Игнатьев раскрыл свой блокнот, ‑ Александр Васильевич, я подумаю ‑ чем вам помочь. Я много работал на Востоке, и считаю, что принимая решения о каком‑либо воздействии на политические процессы, происходящие там, надо тщательно взвешивать возможные последствия. ‑ Уж поверьте мне!
‑ Верю, Николай Павлович, верю, ‑ кивнул я, ‑ как говорил у нас один знаток азиатских реалий: "Восток ‑ дело тонкое!". Тем более что у нас есть специалисты по Афганистану. Полковник Бережной из их числа.
‑ В общем, Александр Васильевич, ‑ подвел итог нашей беседы граф Игнатьев, ‑ я понял, что у нас появилась возможность проводить согласованные и успешные акции в других государствах. Надо создать что‑то вроде координационного совета наших, как вы их называете, "спецслужб", и все последующие акции планировать с учетом наших возможностей и ваших знаний будущего. Ну, и технические возможности ваши много стоят. Так что, уважаемый Александр Васильевич, жду вашего человека у себя в самое ближайшее время. ‑ Всего вам доброго.
‑ До свидания, Николай Павлович, ‑ попрощался я с графом Игнатьевым. Когда плазменный экран потух, я сел в мягкое кресло, и в своем походном блокноте стал набрасывать варианты проведения грядущих силовых акций против британцев. ‑ Эх, ребята, знали бы вы, с кем связались! Джеймсы бонды недоделанные...
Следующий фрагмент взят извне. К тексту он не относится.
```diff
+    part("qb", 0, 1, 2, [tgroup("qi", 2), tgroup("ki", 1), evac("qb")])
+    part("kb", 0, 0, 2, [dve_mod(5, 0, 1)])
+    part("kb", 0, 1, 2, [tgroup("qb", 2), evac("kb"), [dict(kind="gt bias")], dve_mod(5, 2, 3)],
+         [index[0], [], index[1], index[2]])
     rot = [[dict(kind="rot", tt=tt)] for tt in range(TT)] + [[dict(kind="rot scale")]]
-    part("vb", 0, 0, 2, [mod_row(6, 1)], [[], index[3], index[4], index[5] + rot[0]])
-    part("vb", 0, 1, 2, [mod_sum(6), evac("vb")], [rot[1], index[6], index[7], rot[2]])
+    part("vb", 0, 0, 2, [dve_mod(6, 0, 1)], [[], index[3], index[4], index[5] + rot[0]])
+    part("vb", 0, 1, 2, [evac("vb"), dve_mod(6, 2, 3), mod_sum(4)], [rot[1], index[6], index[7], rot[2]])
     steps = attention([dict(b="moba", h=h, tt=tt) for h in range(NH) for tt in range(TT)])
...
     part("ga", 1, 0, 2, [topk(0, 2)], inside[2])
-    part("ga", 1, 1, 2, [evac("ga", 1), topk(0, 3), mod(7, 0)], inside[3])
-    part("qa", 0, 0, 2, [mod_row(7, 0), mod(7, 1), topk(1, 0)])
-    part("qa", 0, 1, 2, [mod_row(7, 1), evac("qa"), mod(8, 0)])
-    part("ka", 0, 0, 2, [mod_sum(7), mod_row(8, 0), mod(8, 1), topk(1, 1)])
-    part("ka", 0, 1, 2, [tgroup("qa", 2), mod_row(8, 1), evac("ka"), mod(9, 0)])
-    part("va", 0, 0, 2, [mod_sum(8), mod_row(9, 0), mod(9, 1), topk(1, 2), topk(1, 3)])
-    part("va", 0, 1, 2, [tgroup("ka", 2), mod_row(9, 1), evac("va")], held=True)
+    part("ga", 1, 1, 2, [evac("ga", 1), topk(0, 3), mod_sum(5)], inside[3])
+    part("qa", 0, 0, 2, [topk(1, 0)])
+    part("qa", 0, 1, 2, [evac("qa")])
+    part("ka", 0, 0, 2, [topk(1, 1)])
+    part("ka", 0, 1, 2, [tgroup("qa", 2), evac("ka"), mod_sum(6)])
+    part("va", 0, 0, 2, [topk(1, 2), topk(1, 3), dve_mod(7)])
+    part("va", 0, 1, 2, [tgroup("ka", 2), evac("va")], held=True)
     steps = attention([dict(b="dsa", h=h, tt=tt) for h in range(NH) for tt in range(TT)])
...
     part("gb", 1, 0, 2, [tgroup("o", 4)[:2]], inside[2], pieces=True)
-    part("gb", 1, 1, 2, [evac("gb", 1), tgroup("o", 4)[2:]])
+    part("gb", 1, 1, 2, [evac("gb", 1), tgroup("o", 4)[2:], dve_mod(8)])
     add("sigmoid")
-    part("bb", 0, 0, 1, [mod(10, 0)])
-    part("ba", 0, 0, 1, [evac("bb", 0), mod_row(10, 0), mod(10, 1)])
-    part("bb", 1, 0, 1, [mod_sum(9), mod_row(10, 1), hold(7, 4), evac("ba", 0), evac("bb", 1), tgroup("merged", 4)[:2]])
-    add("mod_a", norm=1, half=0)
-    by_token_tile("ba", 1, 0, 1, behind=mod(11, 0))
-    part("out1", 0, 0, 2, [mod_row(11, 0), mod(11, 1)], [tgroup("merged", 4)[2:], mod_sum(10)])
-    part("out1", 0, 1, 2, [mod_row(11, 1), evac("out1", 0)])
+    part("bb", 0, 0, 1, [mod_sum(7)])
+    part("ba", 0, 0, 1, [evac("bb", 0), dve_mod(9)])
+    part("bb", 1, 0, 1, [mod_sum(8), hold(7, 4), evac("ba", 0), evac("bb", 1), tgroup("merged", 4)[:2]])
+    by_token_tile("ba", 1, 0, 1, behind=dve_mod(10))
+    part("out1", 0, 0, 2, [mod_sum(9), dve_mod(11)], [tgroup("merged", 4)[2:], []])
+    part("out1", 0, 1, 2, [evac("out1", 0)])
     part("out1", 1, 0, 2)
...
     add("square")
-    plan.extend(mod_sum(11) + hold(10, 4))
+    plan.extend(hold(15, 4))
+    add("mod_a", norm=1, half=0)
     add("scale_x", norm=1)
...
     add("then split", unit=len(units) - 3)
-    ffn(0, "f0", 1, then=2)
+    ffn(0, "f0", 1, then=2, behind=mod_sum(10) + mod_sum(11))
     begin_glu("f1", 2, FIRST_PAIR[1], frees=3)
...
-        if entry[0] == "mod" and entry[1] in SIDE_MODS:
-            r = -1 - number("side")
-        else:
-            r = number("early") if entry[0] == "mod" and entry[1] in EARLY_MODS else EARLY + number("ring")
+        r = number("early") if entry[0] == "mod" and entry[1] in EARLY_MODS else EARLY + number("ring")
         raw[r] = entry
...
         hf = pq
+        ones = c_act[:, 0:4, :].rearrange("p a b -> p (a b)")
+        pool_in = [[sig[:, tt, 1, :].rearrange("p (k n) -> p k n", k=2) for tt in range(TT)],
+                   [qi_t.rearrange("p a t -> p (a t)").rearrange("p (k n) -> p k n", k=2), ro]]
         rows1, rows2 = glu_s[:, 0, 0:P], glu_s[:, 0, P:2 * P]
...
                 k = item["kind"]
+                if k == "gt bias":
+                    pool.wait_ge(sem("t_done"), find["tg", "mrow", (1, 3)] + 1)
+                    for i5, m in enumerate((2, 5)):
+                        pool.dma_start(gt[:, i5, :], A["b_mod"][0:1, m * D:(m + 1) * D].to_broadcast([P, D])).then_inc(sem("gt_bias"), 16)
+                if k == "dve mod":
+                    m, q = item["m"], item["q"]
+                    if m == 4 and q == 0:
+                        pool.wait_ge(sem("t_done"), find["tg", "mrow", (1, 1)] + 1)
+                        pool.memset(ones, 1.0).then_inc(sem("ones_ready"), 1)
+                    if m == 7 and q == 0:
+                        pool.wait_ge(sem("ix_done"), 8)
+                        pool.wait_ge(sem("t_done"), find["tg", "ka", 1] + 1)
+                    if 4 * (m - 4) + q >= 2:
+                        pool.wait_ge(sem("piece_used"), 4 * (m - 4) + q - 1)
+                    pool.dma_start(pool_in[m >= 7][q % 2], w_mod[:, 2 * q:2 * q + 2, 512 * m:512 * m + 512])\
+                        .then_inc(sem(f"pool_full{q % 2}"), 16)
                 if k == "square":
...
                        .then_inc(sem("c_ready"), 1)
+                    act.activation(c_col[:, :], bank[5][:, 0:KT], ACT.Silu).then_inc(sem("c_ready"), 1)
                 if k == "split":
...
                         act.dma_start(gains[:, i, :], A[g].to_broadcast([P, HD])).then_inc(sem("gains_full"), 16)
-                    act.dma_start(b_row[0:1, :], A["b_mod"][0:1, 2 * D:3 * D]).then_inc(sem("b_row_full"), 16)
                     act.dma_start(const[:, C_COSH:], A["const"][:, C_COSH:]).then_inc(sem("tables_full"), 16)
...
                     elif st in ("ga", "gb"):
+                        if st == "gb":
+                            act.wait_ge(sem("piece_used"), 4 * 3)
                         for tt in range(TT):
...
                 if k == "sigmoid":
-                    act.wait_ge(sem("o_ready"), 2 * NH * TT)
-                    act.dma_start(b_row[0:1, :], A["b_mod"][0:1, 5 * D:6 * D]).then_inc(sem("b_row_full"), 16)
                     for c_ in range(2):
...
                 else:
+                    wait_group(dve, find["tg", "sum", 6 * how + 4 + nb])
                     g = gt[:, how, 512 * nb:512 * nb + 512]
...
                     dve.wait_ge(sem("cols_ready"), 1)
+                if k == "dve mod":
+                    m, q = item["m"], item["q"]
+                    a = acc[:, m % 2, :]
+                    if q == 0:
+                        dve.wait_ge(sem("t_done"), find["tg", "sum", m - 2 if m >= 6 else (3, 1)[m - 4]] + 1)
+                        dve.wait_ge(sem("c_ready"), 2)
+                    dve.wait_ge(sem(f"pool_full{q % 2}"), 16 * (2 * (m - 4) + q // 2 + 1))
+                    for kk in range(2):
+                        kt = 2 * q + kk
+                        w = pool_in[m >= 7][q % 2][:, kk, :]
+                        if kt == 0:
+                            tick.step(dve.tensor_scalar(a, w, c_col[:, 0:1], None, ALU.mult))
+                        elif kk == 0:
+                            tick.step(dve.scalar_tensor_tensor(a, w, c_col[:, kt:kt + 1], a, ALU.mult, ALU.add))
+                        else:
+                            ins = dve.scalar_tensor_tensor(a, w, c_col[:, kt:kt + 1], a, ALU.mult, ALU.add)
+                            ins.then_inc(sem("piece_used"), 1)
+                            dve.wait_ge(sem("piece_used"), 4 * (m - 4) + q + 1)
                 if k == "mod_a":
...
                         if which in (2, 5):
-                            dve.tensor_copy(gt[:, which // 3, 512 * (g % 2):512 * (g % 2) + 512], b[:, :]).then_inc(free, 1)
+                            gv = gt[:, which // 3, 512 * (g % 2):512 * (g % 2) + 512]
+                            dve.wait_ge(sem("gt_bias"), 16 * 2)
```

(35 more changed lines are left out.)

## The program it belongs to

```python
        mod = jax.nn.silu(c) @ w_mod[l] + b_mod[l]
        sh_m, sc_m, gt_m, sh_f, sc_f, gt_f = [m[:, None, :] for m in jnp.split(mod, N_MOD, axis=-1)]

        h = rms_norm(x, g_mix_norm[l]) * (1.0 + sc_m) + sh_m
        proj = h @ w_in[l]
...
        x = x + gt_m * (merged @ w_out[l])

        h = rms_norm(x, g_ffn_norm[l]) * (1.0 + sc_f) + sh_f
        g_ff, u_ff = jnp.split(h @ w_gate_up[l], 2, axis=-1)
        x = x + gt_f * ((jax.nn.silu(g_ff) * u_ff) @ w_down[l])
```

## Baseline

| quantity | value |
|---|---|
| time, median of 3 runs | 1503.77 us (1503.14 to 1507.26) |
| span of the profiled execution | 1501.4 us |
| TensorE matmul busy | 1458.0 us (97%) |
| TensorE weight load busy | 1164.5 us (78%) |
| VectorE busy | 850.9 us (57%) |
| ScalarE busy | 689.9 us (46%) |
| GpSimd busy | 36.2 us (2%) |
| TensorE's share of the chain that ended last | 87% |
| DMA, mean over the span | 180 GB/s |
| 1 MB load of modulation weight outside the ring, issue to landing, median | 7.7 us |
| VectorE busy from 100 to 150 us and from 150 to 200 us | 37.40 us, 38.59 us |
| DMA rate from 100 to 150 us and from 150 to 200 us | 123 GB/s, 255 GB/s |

Получив известие о прибытии в наш лагерь германского канцлера Отто фон Бисмарка, я решил заглянуть к милейшему Николаю Павловичу. У нас была с ним договоренность о том, что накануне встречи с "железным канцлером", мы переговорим, чтобы еще раз сверить наши позиции в предстоящих переговорах. Бисмарк был опытным дипломатом, и малейшая несогласованность в наших с графом заявлениях были бы канцлером замечены, и истолкованы не в нашу пользу.
До официальной беседы оставалось еще минут сорок, и времени для беседы с Игнатьевым было предостаточно. Я помнил, что граф недолюбливал немцев, поэтому я попросил его на время убрать в сторону свои симпатии и антипатии. Я уже выложил перед ним ретроспективу наших будущих конфликтов с Германией, которые ослабили два наших государства, и от которых выиграли лишь наши заклятые враги.
Интересно, с какими предложениями приехал к нам Бисмарк? ‑ Ведь не из простого любопытства он помчался на Дунай, по дороге во Львове вылив ушат холодной воды на Андраши. Во всяком случае, австрийские информаторы Игнатьева достаточно подробно описали то, как прошла встреча. После общения с Бисмарком Андраши выглядел уныло. Он помчался докладывать о своем провале императору Францу‑Иосифу, после чего австрийский представитель при Ставке генерал Бертольсгейм стал увиваться вокруг меня, рассказывая о "вековой дружбе Австрии и России", и намекая на немалые для Югороссии преференции, в случае налаживания добрососедских отношений между нашими державами. Я терпеливо слушал "нанайские песни" австрийца, кивал ему, но не говорил ему ни да, ни нет. Посмотрим, что он скажет, после нашей встречи с Бисмарком.
Игнатьев, в общем‑то был согласен со мной, только советовал быть осторожным с канцлером, и выкладывать перед ним все карты. Поэтому мы решили провести встречу с Бисмарком в палатке, подальше от лишних глаз и ушей. Периметр охраняли казачки и наши "пятнистые", которые уже успели заслужить уважение среди здешнего бомонда.
Я ждал встречи с "железным канцлером" с любопытством и некоторым трепетом. Еще бы ‑ САМ Бисмарк! Тот самый, о котором писал Валентин Саввич Пикуль! И надо признаться, что наш гость меня не разочаровал.
Выглядел Бисмарк весьма внушительно ‑ плотный рослый дядечка, с мощными усами и громким голосом, от которого буквально звенело в ушах. Впрочем, как мы потом убедились, когда надо он говорил тихо, так что желающие подслушать нашу беседу, а такие были, остались в неведении о содержании нашей беседы. Она, действительно, оказалась весьма содержательной.
Для начала Бисмарк на хорошем русском языке поприветствовал нас, и поздравил с блестящими победами на суше и на море. Потом он, не дав нам опомниться, вручил мне высший военный орден Германской империи "Pour le Merite". А графа Игнатьева наградил орденом "Черного орла".